Migrants' rights group accuses Indonesian govt of not doing enough to try and save men from death penalty
Judha Nugraha, director of the Protection of Citizens and Legal Entities Overseas Department at the Indonesian Foreign Affairs Ministry. (Photo: Screenshot from the ministry’s YouTube channel)
The Indonesian government has come under fire from a migrants' rights group for not doing enough to save two Indonesians executed in Saudi Arabia.
Agus Ahmad Aras and Nawali Hasan Ihsan were beheaded in Jeddah on March 17 after being sentenced to death in June 2013 for murdering an Indonesian woman in 2011.
They were executed just days after Saudi Arabia executed 81 people on March 12 in the largest mass execution the country has staged in recent history, sparking outrage from the United Nations and rights groups.
News of their executions prompted Migrant CARE, a group that advocates on behalf migrant workers and their families, to accuse the government of abandoning the two men.
Anies Hidayah, who heads Migrant CARE’s study center, told CNN Indonesia that the government had a chance to save the executed Indonesians by getting an appeal for clemency from the victim’s family, which could have seen the men spared the death sentence. Instead, government officials did nothing, she said.
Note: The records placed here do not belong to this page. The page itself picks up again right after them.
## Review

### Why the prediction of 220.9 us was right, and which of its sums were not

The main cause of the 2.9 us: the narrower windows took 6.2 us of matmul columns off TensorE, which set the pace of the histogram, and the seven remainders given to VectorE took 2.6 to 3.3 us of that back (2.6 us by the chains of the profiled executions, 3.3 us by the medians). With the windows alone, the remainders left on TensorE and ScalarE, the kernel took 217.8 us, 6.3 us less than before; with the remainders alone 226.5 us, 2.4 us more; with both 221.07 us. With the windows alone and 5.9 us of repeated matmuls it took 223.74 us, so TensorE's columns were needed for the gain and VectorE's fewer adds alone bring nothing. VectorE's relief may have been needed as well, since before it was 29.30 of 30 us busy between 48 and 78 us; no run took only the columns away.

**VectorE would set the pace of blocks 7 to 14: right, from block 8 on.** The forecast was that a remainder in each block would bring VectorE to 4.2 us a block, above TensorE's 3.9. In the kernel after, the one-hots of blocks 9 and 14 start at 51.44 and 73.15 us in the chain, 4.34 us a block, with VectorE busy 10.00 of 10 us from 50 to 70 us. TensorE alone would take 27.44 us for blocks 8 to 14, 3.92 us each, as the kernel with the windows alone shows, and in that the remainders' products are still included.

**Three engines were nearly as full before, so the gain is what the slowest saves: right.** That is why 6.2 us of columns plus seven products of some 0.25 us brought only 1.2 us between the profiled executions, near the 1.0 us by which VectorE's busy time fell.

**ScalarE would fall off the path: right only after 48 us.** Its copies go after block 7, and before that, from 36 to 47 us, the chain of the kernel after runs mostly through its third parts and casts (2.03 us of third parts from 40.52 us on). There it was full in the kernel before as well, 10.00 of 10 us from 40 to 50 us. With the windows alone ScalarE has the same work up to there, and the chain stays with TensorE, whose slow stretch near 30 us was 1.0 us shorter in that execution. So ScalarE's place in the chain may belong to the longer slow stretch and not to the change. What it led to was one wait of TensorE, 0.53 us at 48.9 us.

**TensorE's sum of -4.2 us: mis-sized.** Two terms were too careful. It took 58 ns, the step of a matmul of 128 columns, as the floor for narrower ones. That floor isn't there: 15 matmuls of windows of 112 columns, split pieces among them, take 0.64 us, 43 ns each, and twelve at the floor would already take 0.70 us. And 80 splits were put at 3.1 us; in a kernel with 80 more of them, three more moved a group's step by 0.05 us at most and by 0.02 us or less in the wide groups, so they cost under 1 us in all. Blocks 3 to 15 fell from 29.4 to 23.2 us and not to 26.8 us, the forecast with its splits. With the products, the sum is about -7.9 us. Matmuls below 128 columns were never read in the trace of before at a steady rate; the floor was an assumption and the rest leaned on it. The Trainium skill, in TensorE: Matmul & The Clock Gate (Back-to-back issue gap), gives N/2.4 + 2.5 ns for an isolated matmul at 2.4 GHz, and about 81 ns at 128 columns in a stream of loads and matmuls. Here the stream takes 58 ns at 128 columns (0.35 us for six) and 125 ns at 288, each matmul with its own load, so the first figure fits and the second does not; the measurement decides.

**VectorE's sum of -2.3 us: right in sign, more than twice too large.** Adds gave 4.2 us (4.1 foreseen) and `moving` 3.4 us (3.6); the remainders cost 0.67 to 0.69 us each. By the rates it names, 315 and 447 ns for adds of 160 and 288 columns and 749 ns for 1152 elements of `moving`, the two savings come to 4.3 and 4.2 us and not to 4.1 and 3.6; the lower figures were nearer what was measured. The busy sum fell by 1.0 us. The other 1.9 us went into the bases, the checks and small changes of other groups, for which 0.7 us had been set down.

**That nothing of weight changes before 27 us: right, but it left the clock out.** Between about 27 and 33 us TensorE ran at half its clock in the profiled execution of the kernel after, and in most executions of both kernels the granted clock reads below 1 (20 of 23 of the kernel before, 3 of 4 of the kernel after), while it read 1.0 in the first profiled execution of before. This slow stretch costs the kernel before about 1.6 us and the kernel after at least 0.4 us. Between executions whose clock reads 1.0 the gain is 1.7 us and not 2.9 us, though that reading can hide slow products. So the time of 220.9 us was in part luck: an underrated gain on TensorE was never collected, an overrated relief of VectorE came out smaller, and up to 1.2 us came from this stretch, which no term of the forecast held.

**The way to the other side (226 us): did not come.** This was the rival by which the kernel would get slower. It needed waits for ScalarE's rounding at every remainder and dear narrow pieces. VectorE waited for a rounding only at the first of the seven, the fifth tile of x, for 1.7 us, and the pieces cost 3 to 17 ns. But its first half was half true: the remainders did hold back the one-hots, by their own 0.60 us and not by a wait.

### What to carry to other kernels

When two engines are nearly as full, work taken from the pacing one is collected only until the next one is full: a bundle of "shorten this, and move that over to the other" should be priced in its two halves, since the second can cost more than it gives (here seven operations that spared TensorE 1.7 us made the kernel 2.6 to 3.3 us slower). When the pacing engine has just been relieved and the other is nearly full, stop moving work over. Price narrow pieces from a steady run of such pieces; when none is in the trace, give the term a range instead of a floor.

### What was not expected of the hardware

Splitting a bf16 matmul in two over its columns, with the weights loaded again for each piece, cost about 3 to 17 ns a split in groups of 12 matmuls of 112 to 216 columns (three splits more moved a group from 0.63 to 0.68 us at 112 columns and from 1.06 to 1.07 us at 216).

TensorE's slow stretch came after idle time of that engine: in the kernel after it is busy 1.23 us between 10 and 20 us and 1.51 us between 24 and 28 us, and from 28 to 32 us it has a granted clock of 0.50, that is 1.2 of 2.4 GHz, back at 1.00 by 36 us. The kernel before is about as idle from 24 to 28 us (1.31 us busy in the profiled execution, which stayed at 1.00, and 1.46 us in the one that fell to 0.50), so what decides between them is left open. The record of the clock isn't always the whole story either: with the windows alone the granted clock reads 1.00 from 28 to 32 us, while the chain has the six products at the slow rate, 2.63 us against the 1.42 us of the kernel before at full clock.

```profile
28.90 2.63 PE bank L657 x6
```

Judha Nugraha, director of the Protection of Citizens and Legal Entities Overseas Department at the Foreign Affairs Ministry, denied the claim, saying the government did everything it could.
“We made extraordinary efforts. We sent diplomatic notes to the Saudi Arabian Foreign Ministry more than nine times"
“The government, through the Indonesian consulate general in Jeddah and the Indonesian embassy in Riyadh, had taken all efforts — both litigation and non-litigation — to help meet the rights of the two Indonesian citizens during their trial. Efforts to lighten their sentence had also been taken,” he said at a press briefing on March 17.
“We made extraordinary efforts. We sent diplomatic notes to the Saudi Arabian Foreign Ministry more than nine times … Our foreign minister wrote to his counterpart while President Joko Widodo wrote to the Saudi king twice.”
He said the government was unable to trace the murder victim’s family to ask them to seek clemency for the two executed men, which is allowed under Saudi law.
He said the victim appeared to have been an undocumented migrant worker because both the government and the Saudi authorities could not find much information about her or her family.
“The Saudi authorities started using biometric data in 2016, which now makes it easier to find information,” Nugraha said.
Hidayah said this was no excuse. “By giving up, they dismissed the chance [to save them]. The government must not give up even if there is no biometric data. There still must have been a way to trace the family," she said.
“The victim was an Indonesian … How could the government have failed to find information about her after all this time since 2011?”